É nesse sentido que nos adverte São João da Cruz: “Uma Palavra pronunciou o Pai, que foi seu Filho, e esta fala sempre em eterno silêncio, e em silêncio há de ser ouvida pela alma”.[1]
Quão misterioso e fundamental é o silêncio! Deus mais nos visita no recolhimento do que nas atividades externas. Em geral, nossa vida sobrenatural dá passos mais firmes e decididos no silêncio do que em meio às ações. Os Sacramentos também produzem a graça em nossas almas sob o manto do silêncio. Este nos ensina a falar, como afirmava Sêneca: “Quem não sabe calar, não sabe falar”.[2]

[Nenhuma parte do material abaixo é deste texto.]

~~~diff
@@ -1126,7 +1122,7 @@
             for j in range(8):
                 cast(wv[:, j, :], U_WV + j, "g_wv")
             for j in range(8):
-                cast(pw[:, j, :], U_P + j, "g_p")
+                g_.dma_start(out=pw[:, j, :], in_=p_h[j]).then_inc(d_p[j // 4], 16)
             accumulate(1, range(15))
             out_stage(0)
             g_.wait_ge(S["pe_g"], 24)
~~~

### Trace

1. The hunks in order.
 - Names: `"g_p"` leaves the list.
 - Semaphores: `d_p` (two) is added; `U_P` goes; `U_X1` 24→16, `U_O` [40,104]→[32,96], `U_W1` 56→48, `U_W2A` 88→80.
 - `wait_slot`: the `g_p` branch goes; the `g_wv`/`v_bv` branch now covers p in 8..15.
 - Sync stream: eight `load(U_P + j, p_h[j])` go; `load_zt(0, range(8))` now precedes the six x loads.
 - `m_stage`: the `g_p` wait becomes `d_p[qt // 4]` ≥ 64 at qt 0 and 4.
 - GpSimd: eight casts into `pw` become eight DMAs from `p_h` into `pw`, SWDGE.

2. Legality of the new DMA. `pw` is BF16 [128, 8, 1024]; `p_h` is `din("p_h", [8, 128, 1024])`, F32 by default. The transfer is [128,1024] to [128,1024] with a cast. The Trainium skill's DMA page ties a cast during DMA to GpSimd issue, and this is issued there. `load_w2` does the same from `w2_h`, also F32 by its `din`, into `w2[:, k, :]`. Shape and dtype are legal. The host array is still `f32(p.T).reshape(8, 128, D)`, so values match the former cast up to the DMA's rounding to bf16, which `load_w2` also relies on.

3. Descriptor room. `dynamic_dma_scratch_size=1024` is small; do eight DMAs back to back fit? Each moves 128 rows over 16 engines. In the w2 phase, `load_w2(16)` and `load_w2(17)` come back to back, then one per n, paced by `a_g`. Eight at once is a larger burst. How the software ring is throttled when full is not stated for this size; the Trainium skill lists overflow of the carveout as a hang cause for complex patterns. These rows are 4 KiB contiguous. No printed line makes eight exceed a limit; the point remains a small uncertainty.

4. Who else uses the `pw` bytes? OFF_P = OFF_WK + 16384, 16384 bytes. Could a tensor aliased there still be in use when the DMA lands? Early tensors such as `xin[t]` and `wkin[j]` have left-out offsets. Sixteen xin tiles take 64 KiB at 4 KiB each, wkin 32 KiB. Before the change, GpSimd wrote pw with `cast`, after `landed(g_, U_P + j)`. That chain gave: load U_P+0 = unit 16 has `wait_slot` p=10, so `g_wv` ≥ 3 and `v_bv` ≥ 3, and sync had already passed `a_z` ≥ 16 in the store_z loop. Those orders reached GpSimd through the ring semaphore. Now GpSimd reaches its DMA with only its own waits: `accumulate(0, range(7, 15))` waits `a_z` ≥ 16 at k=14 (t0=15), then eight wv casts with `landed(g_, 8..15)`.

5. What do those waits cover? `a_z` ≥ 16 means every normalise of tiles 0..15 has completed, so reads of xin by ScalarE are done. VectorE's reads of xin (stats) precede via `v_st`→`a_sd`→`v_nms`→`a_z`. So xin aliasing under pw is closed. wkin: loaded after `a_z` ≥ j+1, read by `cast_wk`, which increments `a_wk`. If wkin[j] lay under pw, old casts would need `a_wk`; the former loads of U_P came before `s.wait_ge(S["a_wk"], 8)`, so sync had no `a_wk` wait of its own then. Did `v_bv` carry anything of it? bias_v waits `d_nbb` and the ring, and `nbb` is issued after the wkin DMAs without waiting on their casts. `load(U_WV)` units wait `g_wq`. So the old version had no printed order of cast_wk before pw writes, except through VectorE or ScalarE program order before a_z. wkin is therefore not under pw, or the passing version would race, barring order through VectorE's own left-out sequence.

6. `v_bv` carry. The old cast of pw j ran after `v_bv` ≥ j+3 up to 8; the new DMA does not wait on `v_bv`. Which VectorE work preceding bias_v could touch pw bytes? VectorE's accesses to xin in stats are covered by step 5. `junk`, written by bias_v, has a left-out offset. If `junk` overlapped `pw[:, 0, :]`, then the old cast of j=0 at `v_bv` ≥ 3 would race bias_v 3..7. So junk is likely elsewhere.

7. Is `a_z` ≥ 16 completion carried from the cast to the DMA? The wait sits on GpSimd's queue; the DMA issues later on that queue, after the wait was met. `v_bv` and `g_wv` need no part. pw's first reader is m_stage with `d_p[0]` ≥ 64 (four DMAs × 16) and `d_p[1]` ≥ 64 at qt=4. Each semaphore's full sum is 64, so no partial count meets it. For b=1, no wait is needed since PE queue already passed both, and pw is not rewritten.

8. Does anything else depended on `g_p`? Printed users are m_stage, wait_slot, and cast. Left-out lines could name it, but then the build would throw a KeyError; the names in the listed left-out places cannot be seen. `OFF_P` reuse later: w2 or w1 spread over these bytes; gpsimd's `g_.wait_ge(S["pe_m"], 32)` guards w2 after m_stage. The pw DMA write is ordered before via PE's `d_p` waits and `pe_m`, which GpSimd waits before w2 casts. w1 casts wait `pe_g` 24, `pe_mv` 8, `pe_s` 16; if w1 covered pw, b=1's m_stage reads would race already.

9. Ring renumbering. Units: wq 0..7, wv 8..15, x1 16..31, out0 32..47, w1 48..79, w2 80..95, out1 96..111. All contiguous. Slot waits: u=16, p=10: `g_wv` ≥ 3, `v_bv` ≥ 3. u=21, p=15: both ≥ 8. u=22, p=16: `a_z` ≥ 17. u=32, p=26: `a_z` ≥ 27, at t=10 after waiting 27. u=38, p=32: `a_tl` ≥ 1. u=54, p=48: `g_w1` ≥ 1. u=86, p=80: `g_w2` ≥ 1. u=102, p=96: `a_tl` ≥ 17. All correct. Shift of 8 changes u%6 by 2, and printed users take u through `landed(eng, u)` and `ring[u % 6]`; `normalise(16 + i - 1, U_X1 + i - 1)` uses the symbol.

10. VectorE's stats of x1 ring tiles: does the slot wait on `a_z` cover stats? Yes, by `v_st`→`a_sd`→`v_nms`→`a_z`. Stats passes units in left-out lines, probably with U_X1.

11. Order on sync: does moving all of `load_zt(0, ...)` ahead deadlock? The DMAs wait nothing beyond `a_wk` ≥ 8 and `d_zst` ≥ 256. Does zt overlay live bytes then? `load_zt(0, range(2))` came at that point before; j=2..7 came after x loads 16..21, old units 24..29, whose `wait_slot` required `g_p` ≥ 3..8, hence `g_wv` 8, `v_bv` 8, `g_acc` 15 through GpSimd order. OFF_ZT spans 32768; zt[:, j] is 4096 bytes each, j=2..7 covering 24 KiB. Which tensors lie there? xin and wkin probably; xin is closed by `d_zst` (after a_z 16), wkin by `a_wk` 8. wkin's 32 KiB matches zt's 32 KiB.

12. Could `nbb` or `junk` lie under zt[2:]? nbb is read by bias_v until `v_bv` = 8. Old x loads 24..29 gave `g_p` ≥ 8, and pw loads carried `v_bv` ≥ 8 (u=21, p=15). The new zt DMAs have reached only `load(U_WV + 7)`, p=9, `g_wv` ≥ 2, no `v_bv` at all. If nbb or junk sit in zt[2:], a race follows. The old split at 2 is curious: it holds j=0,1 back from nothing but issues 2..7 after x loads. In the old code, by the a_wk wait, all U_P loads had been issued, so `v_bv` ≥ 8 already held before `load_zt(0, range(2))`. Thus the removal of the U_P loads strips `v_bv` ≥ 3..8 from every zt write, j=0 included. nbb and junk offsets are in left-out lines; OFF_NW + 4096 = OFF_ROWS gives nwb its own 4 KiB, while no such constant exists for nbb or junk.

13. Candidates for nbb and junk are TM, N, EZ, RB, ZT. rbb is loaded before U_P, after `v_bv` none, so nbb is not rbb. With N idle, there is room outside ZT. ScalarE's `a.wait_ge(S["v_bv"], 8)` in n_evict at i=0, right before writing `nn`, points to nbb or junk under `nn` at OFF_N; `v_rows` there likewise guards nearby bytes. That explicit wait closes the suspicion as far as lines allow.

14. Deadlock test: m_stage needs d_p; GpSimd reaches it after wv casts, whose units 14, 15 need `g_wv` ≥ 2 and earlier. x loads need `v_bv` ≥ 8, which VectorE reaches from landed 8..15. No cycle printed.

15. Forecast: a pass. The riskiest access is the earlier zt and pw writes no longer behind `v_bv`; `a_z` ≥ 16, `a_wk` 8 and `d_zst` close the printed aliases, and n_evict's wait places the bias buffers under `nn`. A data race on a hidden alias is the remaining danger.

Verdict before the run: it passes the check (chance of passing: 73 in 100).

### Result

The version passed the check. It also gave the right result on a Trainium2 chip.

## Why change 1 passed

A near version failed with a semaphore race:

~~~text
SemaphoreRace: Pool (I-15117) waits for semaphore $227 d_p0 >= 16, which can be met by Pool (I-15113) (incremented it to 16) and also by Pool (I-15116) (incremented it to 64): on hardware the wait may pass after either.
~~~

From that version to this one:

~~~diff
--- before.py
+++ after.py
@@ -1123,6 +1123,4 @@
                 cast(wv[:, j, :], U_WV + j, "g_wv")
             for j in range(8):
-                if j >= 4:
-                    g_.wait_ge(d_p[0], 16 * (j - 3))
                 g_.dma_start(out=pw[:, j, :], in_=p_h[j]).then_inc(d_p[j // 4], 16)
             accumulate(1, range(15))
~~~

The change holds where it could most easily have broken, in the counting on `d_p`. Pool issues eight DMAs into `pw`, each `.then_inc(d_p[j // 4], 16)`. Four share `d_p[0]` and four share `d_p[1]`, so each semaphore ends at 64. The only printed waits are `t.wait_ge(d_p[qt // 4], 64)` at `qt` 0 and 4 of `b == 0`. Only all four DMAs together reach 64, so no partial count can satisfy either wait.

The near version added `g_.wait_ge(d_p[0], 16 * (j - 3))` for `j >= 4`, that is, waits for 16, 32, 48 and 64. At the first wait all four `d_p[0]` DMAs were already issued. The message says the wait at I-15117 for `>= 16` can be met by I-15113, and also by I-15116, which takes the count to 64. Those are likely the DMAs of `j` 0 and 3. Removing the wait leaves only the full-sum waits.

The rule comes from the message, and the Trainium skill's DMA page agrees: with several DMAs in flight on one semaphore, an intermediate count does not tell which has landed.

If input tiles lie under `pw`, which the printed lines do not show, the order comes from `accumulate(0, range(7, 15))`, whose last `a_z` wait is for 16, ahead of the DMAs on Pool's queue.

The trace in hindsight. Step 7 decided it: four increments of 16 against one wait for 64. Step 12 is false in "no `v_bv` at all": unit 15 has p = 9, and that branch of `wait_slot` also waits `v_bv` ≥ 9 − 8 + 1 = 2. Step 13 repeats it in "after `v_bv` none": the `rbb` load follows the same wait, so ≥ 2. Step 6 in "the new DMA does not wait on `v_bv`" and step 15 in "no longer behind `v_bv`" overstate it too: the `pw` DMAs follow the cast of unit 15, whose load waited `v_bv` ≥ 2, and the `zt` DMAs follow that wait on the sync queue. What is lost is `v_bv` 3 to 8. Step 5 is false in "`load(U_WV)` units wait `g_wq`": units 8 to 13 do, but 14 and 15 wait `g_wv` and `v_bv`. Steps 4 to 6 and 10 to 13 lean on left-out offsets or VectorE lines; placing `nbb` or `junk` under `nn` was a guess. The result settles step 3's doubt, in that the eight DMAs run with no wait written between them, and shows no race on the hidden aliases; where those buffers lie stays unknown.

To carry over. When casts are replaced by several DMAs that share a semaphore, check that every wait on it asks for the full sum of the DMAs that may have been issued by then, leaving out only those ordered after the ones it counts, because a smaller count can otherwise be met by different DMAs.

De igual maneira, importantes são a serenidade e a calma no relacionamento humano ou na contemplação. Jesus, no Evangelho, nunca dá a impressão de estar asfixiado pela pressa. Às vezes até “perde tempo”: todos O procuram e Ele não Se deixa encontrar, tão absorto está na oração. No trecho evangélico de hoje convida seus discípulos a “perderem tempo” com Ele: “Vinde sozinhos para um lugar deserto, e descansai um pouco”. Recomenda frequentemente não se agitar. Quantos benefícios da “lentidão” recebe nossa saúde!
A este respeito, observa com acerto o Pregador da Casa Pontifícia, Pe. Raniero Cantalamessa: “Se a lentidão tem conotações evangélicas, é importante dar valor às ocasiões de descanso ou de demora que estão distribuídas ao longo da sucessão dos dias. O domingo e as festas, se são bem utilizadas, dão a possibilidade de cortar o ritmo de vida demasiado excitante e de estabelecer uma relação mais harmônica com as coisas, as pessoas e, sobretudo, consigo mesmo e com Deus”.[3]
Peçamos a Deus, desta maneira, que nos obtenha a graça de encontrarmos a verdadeira felicidade nesta Terra, vivendo do convívio santo, nobre e elevado com os outros, ou no relacionamento calmo, silencioso e sereno com Deus.
Extraído, com alterações de:
CLÁ DIAS, João Scognamiglio. O inédito sobre os Evangelhos: comentários aos Evangelhos dominicais. Città del Vaticano-São Paulo: LEV-Instituto Lumen Sapientiæ, 2014, v. 4, p. 240-250.
[1] SÃO JOÃO DA CRUZ. Dichos de Luz y Amor, n. 99. In: Vida y Obras. 5 ed. Madrid: BAC, 1964, p. 966.
[2] SÊNECA. De moribus. L. I, n. 145.
[3] CANTALAMESSA, Raniero. Echad las redes. Reflexiones sobre los Evangelios. Ciclo B. Valencia: Edicep, 2003, p. 259.